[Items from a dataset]
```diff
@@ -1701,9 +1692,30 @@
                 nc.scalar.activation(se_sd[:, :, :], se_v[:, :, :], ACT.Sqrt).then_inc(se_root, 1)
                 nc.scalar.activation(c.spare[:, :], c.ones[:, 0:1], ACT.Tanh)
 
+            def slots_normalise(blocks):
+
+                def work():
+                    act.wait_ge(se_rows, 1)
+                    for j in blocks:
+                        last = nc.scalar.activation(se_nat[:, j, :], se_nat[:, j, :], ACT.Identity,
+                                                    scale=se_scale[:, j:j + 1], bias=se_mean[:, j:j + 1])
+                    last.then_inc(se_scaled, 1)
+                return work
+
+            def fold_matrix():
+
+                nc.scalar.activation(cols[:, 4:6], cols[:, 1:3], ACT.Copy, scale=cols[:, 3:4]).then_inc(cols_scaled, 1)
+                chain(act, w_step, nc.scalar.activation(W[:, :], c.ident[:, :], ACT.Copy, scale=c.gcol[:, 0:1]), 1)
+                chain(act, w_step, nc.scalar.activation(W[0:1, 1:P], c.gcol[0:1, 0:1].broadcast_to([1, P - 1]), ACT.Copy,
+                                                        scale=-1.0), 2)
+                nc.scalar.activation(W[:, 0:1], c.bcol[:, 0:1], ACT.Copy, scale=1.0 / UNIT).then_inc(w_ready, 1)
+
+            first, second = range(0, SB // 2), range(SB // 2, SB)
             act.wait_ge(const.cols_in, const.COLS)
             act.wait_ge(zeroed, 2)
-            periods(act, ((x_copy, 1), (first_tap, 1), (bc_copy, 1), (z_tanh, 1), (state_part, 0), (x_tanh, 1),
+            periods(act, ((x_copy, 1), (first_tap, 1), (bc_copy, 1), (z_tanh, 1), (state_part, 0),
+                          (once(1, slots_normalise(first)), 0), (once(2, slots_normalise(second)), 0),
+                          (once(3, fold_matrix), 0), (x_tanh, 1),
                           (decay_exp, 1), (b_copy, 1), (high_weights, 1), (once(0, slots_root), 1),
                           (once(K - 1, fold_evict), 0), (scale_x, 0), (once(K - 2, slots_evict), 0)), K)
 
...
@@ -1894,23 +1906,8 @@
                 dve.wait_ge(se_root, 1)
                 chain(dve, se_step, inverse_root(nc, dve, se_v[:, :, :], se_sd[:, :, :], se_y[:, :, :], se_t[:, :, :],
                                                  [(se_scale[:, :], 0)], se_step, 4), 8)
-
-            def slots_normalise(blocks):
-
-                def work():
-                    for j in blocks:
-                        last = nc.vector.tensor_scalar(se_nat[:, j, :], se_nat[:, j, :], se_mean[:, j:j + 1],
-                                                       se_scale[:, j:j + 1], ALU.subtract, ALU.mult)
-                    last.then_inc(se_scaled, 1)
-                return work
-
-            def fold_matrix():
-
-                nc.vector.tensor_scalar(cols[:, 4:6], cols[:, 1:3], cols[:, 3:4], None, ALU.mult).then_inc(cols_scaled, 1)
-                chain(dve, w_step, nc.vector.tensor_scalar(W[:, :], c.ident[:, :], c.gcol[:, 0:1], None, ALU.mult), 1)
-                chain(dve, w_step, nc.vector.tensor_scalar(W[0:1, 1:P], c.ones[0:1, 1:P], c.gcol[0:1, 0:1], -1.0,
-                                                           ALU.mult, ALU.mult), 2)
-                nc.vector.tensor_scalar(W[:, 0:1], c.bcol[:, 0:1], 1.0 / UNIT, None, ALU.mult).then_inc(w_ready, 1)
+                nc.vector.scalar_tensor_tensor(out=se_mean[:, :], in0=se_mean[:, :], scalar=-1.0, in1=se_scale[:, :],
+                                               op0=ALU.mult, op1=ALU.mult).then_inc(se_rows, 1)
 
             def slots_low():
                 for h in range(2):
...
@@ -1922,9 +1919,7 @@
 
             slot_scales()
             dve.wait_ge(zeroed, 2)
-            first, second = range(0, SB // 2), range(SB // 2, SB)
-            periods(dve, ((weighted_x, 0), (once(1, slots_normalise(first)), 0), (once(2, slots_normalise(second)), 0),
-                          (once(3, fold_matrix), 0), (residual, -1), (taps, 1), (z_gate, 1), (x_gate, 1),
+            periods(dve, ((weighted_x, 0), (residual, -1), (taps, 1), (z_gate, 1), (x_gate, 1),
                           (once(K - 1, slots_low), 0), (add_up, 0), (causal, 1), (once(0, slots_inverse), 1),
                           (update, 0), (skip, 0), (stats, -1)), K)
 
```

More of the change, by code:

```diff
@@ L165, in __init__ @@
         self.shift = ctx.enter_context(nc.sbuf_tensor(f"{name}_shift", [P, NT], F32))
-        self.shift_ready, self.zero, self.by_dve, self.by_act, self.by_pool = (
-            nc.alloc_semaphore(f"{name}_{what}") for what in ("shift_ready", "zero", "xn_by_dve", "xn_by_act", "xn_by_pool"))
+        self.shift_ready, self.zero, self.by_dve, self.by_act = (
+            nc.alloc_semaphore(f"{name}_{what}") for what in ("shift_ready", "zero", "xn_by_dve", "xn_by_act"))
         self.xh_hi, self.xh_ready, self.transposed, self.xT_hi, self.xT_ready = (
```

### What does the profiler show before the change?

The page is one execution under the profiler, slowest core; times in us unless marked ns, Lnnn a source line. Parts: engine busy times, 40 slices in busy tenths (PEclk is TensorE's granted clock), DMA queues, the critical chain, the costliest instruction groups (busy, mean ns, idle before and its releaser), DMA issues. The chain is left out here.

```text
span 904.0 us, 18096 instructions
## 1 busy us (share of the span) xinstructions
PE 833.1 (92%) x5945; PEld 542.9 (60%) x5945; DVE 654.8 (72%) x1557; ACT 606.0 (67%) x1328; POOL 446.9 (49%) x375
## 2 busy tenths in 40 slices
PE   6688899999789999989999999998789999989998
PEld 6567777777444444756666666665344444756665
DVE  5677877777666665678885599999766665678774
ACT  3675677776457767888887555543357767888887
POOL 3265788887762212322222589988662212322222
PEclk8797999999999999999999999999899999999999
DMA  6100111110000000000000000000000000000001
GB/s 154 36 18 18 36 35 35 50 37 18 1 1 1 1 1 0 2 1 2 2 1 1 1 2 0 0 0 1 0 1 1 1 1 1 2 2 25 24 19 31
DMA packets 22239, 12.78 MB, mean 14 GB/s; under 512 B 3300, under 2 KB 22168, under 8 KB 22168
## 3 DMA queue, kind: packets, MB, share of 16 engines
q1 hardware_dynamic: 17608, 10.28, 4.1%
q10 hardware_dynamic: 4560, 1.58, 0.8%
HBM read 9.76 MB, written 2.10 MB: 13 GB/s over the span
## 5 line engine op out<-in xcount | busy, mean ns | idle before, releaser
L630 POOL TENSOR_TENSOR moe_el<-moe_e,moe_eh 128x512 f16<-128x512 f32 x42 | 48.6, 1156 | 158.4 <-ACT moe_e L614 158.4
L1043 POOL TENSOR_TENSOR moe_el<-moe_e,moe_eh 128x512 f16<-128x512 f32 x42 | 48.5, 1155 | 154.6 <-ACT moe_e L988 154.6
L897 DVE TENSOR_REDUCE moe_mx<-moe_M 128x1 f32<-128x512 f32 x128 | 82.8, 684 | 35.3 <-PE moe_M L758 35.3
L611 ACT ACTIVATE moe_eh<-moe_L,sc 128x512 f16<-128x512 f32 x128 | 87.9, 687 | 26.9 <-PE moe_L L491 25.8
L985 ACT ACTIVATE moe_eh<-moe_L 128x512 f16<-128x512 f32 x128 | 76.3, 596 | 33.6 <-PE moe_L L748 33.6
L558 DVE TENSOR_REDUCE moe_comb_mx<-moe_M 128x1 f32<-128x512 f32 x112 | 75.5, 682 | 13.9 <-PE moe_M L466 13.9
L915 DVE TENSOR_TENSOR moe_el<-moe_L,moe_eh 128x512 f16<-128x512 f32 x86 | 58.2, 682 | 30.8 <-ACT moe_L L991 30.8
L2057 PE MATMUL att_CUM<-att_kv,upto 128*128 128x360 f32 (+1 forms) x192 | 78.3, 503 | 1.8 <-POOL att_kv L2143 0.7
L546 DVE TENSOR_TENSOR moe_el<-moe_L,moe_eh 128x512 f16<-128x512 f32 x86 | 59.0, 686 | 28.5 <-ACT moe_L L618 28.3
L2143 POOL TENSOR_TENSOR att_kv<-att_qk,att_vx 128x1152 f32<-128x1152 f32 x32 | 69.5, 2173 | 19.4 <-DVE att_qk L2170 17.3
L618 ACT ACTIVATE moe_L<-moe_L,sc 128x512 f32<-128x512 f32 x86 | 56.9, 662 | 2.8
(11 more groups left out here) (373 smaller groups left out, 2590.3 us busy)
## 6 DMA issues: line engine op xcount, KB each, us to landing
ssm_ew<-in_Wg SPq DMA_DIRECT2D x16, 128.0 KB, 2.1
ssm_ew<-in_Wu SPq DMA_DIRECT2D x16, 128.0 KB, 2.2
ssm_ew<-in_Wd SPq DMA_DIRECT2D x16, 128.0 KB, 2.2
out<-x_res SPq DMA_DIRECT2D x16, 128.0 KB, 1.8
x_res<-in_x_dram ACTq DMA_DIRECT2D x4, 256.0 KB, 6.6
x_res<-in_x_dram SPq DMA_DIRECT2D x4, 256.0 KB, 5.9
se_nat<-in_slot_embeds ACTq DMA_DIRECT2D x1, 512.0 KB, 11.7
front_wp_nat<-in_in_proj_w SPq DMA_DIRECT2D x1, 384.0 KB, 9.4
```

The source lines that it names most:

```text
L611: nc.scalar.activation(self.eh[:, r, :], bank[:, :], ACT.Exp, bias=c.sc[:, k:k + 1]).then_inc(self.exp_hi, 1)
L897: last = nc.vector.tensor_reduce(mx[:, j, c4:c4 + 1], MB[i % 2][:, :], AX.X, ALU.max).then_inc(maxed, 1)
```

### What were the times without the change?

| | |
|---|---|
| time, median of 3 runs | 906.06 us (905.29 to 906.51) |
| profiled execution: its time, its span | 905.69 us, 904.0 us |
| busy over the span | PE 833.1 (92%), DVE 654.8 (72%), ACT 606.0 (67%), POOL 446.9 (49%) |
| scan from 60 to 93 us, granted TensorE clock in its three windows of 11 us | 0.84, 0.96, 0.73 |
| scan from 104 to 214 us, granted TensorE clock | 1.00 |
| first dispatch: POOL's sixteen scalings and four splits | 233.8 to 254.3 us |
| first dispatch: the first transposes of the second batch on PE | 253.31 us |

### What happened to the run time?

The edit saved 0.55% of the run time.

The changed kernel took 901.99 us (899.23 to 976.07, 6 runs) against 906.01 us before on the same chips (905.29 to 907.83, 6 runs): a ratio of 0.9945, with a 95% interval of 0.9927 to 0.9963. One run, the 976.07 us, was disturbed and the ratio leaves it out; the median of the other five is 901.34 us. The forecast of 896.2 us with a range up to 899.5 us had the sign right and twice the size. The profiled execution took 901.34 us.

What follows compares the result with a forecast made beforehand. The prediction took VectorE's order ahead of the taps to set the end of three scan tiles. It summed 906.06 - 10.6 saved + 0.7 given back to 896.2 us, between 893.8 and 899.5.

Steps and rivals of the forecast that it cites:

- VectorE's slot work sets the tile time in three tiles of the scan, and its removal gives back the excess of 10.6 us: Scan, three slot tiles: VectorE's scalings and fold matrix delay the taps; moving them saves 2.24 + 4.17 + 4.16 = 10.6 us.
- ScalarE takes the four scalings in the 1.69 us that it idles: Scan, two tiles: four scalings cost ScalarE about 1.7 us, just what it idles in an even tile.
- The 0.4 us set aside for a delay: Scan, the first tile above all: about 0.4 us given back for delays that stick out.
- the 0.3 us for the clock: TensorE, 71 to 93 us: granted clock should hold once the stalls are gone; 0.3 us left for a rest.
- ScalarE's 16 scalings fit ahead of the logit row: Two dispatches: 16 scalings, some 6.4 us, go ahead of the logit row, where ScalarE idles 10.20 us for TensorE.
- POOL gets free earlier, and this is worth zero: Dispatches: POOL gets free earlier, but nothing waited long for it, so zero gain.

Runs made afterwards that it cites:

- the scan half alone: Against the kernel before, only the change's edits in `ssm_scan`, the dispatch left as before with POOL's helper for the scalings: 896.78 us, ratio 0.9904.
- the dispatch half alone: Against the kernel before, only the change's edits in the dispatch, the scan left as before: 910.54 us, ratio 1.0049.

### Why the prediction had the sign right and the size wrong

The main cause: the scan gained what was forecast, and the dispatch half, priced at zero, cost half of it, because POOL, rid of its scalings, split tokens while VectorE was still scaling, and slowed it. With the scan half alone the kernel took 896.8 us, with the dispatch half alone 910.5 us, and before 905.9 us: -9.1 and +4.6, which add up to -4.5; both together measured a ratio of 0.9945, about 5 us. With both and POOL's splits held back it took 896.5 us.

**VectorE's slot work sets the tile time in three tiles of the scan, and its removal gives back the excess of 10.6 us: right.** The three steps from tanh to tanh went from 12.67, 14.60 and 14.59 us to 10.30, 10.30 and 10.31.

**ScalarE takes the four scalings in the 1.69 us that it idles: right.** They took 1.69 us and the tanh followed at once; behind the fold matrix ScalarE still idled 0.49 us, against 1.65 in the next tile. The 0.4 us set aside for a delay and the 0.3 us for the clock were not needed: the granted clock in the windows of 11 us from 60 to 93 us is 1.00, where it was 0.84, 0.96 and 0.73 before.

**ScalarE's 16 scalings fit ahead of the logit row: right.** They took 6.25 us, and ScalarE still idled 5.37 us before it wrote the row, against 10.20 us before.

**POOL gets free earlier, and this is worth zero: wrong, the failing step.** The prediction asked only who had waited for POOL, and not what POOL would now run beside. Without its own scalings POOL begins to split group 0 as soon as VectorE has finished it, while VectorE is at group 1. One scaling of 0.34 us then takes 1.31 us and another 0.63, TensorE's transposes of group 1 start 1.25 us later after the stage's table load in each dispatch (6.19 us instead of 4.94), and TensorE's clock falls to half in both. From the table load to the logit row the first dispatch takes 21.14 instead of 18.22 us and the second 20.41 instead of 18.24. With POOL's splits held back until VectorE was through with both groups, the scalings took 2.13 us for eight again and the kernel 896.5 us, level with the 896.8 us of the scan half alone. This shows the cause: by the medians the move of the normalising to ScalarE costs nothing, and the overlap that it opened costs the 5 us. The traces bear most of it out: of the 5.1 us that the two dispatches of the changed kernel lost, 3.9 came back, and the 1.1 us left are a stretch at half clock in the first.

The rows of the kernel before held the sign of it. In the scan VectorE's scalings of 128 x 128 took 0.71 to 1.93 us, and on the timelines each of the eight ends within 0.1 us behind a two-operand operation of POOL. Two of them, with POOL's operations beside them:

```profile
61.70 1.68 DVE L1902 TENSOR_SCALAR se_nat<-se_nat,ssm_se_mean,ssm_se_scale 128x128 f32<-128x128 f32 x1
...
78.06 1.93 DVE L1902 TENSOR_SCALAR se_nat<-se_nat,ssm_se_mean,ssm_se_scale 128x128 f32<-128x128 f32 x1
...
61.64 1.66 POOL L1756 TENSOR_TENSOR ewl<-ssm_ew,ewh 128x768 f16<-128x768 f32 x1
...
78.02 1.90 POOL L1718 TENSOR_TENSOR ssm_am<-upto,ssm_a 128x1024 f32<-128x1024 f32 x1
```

◆ What you should do
The lines to show are those in the data above that include "packets".

◆ Response to the task
DMA packets 22239, 12.78 MB, mean 14 GB/s; under 512 B 3300, under 2 KB 22168, under 8 KB 22168
## 3 DMA queue, kind: packets, MB, share of 16 engines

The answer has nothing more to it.